The Booby Bar is Closed for Business

E is 10 and a half weeks old, and for the last week and a half has been completely formula fed (barring one or two times).

Giving up breastfeeding wasn’t something I did lightly, but it appears to be for the better for both me and my little man. He had been screaming in hunger even after full on feeds, and waking up after half an hour starving. After every meal. I was having to supplement him with formula in order to get his weight up anyway, under strict orders. We had just managed to wean him off the nipple shields – rubbery, finicky things which made every feed a million times messier than it should have been – to his initial horror at having to work at this feeding thing. One doctor had turned to me at six weeks post partum and asked why I felt the need to “put myself through it” after my pregnancy, which was a barrel of laughs in itself. And yet it wasn’t until the bar taps started running drier and drier that I considered actually going full time on formula and closing the Booby Bar for business. 

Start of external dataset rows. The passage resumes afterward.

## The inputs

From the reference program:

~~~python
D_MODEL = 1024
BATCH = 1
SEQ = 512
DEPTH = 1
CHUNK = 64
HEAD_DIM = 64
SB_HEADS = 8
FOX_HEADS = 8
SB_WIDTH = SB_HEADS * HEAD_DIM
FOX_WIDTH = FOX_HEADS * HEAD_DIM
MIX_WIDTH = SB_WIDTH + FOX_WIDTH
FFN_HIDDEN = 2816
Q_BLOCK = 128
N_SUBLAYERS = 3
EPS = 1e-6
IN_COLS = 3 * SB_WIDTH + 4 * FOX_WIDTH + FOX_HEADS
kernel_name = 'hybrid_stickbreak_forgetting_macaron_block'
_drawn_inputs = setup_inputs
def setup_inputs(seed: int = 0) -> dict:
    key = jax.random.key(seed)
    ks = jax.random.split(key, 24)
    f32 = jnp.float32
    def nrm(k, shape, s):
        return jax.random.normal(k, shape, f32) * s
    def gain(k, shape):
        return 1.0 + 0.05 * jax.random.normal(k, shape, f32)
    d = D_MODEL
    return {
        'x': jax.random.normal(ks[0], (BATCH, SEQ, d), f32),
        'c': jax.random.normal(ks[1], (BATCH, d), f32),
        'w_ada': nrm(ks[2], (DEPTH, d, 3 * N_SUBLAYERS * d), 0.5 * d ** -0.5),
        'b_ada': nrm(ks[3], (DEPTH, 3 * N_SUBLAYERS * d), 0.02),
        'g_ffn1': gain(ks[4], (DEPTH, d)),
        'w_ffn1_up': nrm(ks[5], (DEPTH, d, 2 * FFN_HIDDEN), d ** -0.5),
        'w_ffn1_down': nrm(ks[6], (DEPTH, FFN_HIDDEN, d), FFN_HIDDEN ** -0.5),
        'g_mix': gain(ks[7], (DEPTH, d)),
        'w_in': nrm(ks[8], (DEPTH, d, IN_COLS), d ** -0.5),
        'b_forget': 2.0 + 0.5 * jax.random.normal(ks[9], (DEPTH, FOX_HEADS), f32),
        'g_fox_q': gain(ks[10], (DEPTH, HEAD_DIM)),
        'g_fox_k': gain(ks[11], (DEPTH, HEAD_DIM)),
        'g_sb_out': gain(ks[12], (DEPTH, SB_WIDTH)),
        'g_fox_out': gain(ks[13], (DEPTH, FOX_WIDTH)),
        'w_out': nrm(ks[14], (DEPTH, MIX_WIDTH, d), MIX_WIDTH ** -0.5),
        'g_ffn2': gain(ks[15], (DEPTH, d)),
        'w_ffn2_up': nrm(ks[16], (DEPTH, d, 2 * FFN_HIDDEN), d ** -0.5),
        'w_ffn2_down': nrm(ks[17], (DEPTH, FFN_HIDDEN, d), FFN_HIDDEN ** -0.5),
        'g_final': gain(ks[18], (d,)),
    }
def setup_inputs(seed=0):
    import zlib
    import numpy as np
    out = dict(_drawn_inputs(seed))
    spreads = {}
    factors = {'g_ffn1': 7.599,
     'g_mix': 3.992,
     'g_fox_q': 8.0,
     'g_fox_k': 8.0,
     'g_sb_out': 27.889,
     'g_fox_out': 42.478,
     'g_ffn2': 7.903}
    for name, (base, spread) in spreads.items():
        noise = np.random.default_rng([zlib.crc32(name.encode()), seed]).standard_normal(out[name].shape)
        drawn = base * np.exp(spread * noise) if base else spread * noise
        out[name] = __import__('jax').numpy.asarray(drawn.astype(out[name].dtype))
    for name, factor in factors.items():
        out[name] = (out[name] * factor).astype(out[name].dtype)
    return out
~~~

I didn’t find breastfeeding easy – for the first few days it was grand, didn’t see the big deal, until day three or four, when he stopped eating and refused to try feed – even the top up bottles were being ignored, but in particular he had a vendetta against my right boob. He’d eventually latch on to the left one but hell or high water, there was no way he was going near the right one. The hospital’s solution was the shields – which did work, but made him lazy, and dependant on them to feed – he completely gave up caring about going without them. Cue panicked night time feeds where I couldn’t find them, with screaming infant wondering why I won’t feed him and why I’d expect him to attempt the natural way. Not the most fun experience of my life, I can tell you. On top of this, we were told he hadn’t gained any weight in ten days, and then a week later had only gained a very small amount, so supplementing with formula was a must for us. One nurse suggested two ounces after every feed. We were barely able to keep him awake to feed for more than 15 minutes as it was – that wasn’t really realistic.  I tried pumping, using electric and manual pumps. Had porridge oats for breakfast every single morning and tried the fennel tea and fenugreek supplements. All the while, my brain was telling me it would be easier on him and me to just make the switch, but the mammy guilt complex kicked in. I would be a terrible mother if I gave up now, sure everybody else can do it, why couldn’t I? The sheer amount of tears about the issue, mine and his, is mind boggling, especially as this is coming from the girl who had approached breastfeeding (and a lot of parenting things really) with a “Sure I’ll try it and see what happens, no big deal” attitude. Now when it came to giving it up there had been a shift in my view – and not an altogether healthy one. 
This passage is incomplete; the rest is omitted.